TASK OBJECTIVE »
Only the lines holding the string "bhqk" are needed; copy each of them from the data.

RECORDED INFORMATION »
---------------
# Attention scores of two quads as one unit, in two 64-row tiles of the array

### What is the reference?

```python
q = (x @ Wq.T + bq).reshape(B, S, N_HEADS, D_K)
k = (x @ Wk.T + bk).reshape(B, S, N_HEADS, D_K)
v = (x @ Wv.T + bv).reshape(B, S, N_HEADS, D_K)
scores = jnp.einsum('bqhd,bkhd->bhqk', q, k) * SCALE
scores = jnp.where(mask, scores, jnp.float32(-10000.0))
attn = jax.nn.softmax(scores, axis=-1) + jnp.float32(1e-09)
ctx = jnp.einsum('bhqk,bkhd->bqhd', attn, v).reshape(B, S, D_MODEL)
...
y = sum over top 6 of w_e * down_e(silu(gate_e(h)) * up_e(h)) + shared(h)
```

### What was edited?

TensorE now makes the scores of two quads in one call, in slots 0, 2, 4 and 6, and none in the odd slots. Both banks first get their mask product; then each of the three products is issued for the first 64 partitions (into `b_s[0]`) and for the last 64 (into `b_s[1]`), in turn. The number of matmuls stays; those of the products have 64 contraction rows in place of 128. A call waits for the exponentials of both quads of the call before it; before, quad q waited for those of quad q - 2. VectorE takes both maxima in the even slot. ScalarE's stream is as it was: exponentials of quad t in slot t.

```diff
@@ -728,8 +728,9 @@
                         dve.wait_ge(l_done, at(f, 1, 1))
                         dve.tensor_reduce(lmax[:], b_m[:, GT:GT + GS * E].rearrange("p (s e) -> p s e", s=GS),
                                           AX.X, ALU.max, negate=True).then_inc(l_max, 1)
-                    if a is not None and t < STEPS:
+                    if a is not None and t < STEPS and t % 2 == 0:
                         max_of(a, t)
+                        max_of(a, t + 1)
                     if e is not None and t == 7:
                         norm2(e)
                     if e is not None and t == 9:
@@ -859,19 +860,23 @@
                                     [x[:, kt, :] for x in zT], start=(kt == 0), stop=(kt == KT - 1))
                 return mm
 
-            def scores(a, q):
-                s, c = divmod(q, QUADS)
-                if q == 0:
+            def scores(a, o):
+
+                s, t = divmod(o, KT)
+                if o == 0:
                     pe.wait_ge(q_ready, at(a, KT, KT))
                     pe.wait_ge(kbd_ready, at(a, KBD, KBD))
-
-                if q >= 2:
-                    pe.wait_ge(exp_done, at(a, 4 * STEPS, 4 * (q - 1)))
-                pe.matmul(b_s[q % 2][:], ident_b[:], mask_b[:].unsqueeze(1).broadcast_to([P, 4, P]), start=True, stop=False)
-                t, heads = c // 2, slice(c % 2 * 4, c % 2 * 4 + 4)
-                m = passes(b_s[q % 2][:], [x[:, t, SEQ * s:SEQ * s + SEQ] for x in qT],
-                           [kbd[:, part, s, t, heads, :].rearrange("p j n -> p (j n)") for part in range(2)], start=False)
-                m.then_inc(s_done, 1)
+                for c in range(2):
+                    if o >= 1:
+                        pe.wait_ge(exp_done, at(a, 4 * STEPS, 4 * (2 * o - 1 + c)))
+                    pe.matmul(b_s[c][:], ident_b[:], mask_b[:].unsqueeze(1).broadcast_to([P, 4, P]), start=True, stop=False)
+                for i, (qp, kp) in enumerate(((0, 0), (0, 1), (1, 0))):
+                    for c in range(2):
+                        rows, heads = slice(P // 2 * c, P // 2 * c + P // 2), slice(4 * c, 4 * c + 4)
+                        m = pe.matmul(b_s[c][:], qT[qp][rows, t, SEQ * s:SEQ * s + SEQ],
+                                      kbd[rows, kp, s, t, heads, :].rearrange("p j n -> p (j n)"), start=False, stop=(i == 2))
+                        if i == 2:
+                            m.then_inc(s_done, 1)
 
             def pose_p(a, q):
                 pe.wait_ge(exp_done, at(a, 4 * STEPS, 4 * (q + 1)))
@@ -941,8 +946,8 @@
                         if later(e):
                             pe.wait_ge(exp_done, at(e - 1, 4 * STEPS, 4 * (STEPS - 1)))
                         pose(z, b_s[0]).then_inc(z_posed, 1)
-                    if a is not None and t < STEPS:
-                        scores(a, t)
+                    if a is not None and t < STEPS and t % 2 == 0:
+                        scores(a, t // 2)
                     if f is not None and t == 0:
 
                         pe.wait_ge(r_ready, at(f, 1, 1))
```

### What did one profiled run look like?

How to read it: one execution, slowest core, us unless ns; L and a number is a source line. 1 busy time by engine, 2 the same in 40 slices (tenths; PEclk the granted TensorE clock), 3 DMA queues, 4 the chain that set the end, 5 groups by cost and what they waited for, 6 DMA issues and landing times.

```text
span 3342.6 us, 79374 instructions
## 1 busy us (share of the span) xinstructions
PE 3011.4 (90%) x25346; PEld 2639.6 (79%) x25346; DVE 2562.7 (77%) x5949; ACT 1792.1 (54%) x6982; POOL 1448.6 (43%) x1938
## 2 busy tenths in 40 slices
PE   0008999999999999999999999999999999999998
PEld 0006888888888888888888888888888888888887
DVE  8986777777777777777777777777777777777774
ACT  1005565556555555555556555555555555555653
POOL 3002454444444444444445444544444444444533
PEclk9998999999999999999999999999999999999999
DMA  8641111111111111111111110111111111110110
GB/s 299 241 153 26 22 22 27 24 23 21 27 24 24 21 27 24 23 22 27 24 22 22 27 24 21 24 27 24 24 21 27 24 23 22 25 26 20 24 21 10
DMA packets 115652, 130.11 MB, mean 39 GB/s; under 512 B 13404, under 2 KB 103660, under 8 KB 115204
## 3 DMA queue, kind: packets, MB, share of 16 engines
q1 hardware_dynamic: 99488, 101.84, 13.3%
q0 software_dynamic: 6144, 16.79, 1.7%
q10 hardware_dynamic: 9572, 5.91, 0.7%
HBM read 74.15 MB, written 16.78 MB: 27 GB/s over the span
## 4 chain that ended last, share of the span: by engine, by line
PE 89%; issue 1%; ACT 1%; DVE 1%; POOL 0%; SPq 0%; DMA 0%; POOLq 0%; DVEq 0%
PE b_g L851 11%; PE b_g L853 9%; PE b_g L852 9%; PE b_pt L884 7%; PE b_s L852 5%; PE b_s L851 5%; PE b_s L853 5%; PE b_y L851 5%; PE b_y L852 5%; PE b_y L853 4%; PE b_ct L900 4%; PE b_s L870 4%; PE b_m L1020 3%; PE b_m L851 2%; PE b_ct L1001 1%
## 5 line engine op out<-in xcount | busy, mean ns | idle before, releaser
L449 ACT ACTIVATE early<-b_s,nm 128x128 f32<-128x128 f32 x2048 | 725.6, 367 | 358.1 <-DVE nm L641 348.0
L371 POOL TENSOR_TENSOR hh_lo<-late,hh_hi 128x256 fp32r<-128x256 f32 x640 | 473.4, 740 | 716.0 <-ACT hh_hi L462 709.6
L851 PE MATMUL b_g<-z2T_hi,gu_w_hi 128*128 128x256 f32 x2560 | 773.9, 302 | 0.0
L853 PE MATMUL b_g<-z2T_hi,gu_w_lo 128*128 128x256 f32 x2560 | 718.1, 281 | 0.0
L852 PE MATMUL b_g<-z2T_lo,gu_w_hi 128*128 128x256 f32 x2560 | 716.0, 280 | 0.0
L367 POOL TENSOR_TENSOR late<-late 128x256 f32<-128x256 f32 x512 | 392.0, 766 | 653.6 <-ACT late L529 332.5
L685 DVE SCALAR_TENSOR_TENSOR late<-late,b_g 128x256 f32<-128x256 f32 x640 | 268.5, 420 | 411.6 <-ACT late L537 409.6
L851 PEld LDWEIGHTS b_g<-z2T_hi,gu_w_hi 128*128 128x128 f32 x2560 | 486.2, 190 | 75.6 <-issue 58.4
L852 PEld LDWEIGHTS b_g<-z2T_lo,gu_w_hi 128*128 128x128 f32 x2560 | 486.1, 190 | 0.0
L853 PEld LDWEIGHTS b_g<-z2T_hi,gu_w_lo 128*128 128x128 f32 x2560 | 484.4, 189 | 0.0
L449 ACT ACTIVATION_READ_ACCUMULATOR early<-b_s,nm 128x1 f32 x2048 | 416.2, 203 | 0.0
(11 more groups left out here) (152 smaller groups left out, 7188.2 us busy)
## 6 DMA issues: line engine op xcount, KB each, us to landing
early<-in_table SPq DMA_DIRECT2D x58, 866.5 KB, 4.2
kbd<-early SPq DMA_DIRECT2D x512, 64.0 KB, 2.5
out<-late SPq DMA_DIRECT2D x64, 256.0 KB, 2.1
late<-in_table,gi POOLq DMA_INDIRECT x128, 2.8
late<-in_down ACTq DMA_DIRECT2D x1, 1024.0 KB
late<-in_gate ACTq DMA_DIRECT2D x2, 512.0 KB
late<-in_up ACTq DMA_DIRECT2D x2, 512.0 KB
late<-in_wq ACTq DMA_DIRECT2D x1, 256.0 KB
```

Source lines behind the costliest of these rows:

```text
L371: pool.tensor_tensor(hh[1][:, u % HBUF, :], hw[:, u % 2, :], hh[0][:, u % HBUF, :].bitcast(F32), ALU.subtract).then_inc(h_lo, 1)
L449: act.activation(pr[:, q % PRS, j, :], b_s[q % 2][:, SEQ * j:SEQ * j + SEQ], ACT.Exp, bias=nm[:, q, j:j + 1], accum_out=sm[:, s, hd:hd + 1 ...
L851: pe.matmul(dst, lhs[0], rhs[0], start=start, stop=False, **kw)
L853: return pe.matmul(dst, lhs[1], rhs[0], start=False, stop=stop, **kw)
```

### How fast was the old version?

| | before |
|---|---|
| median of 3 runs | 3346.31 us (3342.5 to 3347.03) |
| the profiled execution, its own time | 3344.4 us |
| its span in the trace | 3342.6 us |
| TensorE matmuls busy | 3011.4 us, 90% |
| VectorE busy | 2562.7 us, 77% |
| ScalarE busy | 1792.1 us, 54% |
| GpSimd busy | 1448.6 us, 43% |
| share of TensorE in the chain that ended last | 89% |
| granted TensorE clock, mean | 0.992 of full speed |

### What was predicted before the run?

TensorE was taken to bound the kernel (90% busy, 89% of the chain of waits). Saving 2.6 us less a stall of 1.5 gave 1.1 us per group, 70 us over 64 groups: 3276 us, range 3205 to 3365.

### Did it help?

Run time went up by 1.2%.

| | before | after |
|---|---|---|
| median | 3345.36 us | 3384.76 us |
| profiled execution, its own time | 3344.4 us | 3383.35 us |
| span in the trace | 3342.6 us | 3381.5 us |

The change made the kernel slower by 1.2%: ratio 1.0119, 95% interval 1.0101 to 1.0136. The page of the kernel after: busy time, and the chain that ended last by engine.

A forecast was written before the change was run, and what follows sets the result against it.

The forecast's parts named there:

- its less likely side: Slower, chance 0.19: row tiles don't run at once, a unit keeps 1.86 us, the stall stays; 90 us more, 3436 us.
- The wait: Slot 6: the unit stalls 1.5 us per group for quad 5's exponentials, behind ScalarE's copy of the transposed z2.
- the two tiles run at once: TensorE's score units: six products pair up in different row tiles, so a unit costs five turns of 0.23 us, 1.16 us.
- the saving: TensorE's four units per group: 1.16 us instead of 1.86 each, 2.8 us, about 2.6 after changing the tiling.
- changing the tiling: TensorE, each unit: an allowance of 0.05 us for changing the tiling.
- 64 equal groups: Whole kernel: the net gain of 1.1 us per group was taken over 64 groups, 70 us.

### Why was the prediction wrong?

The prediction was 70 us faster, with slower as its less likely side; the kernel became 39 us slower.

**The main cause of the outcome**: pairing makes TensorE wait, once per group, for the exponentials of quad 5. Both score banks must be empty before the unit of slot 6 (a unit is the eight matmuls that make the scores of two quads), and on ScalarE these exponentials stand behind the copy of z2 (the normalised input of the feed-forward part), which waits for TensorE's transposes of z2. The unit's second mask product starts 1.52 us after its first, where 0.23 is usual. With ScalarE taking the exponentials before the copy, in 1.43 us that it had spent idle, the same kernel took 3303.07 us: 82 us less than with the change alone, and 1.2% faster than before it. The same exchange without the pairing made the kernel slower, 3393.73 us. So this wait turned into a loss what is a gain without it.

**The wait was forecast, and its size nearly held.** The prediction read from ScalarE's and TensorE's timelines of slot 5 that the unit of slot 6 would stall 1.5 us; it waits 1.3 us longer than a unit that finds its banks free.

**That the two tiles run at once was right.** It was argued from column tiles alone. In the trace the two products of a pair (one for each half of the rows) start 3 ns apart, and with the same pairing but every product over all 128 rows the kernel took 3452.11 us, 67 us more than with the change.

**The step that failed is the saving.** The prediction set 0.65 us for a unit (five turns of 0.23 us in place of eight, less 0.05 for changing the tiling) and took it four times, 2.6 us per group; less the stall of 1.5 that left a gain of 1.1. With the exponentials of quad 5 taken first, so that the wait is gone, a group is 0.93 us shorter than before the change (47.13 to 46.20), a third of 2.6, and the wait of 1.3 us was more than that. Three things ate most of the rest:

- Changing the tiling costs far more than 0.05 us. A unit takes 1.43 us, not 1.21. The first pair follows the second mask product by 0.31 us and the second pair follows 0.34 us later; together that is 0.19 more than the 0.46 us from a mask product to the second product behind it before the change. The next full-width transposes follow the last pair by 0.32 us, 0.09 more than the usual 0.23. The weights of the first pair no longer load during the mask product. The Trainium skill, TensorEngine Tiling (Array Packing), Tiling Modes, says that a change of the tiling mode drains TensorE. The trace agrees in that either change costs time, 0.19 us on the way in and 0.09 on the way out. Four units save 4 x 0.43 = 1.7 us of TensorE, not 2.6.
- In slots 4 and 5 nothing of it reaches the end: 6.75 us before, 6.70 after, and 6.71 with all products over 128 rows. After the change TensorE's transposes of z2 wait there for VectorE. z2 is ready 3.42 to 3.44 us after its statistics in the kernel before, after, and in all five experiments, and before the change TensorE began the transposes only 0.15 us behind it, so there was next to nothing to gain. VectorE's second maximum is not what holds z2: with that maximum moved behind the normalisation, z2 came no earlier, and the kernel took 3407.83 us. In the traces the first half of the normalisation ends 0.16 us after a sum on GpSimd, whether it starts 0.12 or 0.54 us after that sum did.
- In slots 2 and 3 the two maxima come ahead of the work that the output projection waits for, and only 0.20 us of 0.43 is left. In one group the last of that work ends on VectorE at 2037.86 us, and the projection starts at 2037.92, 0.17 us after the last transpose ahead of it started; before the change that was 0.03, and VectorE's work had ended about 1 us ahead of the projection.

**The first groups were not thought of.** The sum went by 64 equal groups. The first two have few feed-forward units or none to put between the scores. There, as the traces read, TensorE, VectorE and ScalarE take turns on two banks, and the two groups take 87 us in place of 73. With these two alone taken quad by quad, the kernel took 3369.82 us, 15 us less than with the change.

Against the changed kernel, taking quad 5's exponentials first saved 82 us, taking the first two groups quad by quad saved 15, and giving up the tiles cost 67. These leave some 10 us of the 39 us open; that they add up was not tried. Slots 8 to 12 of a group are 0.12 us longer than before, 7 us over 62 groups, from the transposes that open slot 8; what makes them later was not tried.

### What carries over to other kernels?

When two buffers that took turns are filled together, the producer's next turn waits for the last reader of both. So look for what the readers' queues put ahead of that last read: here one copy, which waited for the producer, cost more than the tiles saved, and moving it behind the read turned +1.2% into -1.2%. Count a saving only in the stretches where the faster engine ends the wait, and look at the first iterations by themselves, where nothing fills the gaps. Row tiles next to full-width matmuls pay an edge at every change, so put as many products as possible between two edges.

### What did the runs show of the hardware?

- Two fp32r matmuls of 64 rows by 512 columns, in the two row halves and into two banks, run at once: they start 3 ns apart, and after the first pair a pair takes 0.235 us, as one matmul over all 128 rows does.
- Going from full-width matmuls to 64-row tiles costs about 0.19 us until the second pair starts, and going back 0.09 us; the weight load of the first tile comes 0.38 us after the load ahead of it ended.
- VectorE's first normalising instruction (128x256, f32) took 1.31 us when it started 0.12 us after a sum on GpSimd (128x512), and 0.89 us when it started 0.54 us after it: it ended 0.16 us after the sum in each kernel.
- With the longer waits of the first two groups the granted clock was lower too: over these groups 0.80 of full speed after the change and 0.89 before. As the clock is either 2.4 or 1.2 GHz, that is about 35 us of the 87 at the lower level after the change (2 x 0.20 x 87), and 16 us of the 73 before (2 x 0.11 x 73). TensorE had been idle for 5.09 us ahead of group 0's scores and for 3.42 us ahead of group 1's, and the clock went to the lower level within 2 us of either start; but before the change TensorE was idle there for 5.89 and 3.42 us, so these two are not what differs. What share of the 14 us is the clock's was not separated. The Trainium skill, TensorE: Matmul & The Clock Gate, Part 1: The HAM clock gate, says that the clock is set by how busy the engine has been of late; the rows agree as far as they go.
---------------
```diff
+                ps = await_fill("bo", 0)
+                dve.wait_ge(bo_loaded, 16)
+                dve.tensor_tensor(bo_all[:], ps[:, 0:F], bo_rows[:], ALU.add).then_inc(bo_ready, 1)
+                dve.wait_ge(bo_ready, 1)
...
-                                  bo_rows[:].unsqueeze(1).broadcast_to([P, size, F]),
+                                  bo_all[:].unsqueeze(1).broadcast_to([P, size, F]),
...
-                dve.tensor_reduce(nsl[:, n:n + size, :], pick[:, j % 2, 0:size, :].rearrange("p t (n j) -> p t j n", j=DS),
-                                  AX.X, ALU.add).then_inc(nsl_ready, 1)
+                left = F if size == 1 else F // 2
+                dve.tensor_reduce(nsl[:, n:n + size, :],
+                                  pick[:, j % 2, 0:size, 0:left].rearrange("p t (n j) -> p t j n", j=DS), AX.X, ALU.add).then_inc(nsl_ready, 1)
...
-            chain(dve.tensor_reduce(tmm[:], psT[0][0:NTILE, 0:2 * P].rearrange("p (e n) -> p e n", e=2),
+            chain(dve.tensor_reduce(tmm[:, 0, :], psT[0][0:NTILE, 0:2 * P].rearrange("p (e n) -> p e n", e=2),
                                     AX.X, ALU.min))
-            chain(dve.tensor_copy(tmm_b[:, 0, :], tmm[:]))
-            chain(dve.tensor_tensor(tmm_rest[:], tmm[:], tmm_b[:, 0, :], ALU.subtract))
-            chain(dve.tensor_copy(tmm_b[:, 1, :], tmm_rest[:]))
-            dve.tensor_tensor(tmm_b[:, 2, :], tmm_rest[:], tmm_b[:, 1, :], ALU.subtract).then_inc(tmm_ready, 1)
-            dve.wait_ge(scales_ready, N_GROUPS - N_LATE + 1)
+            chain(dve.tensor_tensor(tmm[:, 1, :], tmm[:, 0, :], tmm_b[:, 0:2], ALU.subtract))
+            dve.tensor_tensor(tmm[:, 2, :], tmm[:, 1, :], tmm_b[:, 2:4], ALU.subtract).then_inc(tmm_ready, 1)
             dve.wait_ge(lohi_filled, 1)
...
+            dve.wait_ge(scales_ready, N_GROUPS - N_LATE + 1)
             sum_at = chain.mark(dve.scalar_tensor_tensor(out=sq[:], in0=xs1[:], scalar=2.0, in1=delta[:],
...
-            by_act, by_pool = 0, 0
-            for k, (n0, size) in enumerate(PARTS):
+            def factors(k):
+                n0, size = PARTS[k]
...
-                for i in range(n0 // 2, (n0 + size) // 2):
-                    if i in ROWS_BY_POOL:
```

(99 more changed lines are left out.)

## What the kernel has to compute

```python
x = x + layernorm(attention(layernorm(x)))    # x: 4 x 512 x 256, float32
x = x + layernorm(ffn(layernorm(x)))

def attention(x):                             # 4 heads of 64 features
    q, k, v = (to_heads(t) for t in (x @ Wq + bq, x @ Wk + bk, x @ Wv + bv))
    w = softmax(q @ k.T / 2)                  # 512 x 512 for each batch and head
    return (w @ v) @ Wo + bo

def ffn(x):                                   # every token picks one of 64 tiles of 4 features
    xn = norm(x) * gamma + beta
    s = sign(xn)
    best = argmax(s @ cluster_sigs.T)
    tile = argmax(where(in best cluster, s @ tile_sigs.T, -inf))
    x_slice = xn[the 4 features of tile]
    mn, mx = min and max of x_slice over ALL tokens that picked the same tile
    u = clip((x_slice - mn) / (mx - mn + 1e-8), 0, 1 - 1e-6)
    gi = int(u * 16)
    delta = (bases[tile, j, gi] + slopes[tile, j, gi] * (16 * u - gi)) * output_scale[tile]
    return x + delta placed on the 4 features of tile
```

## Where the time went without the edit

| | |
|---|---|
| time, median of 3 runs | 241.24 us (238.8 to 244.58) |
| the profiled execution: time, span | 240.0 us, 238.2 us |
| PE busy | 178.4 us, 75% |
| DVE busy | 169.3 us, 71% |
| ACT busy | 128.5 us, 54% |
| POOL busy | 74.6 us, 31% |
---------------
SOLVED PROBLEM »
scores = jnp.einsum('bqhd,bkhd->bhqk', q, k) * SCALE
ctx = jnp.einsum('bhqk,bkhd->bqhd', attn, v).reshape(B, S, D_MODEL)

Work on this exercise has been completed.